> [Directions]: Copy every line that contains the string "idle" from the entries below.

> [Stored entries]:

========

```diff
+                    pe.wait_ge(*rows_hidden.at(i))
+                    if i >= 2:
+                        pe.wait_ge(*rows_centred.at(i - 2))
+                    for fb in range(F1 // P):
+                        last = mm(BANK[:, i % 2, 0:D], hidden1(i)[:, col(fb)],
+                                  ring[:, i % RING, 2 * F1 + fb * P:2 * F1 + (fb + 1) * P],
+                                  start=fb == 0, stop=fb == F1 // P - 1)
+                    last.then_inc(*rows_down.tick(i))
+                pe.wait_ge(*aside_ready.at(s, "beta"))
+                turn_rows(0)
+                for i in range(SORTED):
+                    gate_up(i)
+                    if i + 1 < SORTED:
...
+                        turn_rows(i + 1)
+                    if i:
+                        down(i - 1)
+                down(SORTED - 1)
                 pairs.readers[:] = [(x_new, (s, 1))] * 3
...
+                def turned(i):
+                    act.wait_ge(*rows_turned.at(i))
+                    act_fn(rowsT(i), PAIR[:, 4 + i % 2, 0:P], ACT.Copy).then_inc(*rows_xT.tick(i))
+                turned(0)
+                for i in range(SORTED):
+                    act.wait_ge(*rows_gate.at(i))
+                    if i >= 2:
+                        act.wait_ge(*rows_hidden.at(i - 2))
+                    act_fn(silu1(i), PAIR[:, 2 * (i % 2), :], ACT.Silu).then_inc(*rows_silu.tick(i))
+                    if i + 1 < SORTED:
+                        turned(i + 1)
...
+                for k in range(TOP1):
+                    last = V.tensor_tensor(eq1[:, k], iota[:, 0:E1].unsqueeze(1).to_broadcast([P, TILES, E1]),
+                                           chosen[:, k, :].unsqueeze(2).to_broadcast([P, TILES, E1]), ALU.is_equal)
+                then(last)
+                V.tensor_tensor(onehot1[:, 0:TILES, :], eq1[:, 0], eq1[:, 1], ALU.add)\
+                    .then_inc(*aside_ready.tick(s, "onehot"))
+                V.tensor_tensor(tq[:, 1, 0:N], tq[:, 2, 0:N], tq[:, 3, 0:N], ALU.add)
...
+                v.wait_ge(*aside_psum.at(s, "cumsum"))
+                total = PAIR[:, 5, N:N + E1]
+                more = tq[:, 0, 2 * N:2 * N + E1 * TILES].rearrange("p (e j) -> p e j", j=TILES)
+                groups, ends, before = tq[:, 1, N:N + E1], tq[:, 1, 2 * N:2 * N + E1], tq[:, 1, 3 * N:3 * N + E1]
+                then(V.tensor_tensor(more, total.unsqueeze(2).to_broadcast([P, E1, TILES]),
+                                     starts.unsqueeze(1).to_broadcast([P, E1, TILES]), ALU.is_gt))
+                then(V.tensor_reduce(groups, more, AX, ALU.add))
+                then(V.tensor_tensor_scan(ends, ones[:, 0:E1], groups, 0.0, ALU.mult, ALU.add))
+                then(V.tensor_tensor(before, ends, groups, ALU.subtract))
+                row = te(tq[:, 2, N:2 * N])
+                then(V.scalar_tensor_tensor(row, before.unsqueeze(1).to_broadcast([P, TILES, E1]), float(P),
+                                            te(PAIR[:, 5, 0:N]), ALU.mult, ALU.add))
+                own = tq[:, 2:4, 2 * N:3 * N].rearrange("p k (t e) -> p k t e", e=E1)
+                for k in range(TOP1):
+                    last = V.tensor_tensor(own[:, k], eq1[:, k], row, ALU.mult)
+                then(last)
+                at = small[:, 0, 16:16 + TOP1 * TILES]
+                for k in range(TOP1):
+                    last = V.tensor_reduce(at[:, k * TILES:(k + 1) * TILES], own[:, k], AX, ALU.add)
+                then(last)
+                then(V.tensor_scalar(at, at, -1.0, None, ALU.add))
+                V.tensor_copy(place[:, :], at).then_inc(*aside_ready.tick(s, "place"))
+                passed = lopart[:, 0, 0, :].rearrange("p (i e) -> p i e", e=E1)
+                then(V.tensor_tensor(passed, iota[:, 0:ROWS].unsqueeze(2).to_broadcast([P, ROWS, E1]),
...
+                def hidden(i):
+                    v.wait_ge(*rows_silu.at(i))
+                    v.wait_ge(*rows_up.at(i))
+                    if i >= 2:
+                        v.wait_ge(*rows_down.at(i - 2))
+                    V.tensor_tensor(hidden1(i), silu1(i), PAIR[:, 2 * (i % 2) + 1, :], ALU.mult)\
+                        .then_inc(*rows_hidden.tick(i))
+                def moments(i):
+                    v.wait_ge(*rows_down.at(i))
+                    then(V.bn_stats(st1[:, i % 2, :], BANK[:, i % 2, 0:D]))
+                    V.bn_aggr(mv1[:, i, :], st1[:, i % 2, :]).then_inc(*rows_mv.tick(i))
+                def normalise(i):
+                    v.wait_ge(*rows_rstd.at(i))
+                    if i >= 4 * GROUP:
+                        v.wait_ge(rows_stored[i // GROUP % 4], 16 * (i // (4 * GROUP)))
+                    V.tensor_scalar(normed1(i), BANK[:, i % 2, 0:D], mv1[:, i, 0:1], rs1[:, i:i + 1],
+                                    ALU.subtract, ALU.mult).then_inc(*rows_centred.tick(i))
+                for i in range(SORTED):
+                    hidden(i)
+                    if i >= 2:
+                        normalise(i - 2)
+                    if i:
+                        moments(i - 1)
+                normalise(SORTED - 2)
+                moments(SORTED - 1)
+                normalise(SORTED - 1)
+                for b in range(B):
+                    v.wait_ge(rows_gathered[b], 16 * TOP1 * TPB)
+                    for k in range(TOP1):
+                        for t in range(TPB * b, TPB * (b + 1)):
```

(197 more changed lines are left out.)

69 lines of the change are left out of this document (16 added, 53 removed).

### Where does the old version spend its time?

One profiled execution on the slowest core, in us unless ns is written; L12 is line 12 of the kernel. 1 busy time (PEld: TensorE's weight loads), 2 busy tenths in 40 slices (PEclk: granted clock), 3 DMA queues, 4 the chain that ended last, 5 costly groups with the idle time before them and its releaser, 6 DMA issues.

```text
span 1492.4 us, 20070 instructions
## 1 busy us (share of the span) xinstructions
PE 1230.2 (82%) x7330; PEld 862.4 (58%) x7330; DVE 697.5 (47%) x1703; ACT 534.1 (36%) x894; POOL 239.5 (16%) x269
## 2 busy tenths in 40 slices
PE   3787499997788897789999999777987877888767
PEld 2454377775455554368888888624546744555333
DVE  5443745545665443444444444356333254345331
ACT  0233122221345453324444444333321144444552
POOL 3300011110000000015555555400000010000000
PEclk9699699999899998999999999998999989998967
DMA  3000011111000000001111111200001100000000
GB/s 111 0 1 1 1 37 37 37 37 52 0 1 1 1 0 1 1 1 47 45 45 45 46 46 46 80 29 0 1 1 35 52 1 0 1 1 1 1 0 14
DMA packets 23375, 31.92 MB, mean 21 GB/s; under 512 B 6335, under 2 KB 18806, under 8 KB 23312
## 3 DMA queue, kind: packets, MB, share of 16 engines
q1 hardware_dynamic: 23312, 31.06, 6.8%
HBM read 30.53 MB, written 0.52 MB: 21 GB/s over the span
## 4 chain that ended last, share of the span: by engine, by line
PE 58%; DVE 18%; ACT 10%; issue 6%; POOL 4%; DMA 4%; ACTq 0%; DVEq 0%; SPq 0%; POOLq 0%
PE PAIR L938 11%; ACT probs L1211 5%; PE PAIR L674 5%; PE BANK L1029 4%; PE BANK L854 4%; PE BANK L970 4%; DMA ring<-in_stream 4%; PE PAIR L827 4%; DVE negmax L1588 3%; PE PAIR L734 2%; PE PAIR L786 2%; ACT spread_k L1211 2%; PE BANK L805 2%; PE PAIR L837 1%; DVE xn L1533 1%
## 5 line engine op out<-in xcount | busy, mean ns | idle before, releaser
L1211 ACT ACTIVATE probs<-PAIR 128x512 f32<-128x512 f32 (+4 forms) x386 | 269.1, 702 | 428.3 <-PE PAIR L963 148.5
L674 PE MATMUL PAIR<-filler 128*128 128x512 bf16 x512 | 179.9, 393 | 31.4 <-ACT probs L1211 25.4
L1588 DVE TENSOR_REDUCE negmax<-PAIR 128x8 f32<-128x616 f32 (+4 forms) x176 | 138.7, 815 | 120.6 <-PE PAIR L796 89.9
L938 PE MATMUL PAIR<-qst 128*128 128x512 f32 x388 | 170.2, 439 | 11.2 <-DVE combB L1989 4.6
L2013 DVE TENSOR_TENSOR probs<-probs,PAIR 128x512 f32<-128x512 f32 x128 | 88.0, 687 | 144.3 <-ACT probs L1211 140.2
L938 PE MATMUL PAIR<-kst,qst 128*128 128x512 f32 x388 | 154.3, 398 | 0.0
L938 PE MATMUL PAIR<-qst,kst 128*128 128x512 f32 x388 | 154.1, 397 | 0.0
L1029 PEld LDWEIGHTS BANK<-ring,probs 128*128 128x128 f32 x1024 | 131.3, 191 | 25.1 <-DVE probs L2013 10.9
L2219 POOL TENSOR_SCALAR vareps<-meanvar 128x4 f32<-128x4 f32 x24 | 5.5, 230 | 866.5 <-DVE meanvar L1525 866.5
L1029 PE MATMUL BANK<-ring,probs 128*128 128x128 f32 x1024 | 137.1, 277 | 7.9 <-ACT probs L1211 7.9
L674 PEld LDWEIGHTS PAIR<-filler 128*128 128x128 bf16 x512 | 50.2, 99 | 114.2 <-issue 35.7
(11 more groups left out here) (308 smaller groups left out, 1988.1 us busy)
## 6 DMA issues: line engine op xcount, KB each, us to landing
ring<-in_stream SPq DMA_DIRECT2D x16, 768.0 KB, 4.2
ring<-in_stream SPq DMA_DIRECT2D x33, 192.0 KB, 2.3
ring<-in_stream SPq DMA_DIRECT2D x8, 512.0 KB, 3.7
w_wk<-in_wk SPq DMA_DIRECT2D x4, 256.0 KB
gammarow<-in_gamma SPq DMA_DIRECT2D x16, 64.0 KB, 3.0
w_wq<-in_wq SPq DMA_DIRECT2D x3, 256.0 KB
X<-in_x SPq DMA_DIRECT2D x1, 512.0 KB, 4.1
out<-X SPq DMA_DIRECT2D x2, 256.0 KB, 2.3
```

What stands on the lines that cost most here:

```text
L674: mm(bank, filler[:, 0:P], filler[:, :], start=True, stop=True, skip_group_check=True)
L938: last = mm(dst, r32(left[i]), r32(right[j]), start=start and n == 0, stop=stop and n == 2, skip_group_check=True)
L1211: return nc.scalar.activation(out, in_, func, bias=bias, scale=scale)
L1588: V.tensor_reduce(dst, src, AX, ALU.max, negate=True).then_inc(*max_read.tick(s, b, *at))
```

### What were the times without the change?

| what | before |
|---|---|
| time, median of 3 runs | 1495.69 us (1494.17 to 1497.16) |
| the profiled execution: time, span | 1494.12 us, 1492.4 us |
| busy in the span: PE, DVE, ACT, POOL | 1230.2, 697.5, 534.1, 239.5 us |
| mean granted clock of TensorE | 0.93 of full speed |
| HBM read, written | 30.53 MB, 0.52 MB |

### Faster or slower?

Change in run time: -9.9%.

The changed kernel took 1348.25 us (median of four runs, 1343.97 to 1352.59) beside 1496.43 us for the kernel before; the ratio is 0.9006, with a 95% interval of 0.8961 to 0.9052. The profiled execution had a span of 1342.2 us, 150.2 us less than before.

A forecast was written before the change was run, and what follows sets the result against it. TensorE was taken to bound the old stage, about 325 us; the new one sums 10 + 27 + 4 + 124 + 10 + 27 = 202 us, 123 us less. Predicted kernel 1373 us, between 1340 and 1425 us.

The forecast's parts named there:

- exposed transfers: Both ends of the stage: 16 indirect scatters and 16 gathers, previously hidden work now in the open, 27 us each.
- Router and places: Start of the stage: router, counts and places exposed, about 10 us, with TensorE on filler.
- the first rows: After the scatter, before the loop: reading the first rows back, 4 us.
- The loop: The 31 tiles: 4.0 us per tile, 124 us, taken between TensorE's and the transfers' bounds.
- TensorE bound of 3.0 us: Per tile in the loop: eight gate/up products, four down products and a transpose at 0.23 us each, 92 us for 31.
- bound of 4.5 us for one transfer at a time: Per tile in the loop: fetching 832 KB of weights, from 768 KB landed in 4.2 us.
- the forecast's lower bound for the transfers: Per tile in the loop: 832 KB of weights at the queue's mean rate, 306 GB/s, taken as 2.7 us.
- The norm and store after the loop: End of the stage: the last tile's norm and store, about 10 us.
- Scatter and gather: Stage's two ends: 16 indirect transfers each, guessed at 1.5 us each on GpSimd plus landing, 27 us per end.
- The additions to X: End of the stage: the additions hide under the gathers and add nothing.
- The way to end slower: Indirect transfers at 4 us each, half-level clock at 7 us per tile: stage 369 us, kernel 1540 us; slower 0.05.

========

> [Exercise output]:
One profiled execution on the slowest core, in us unless ns is written; L12 is line 12 of the kernel. 1 busy time (PEld: TensorE's weight loads), 2 busy tenths in 40 slices (PEclk: granted clock), 3 DMA queues, 4 the chain that ended last, 5 costly groups with the idle time before them and its releaser, 6 DMA issues.
## 5 line engine op out<-in xcount | busy, mean ns | idle before, releaser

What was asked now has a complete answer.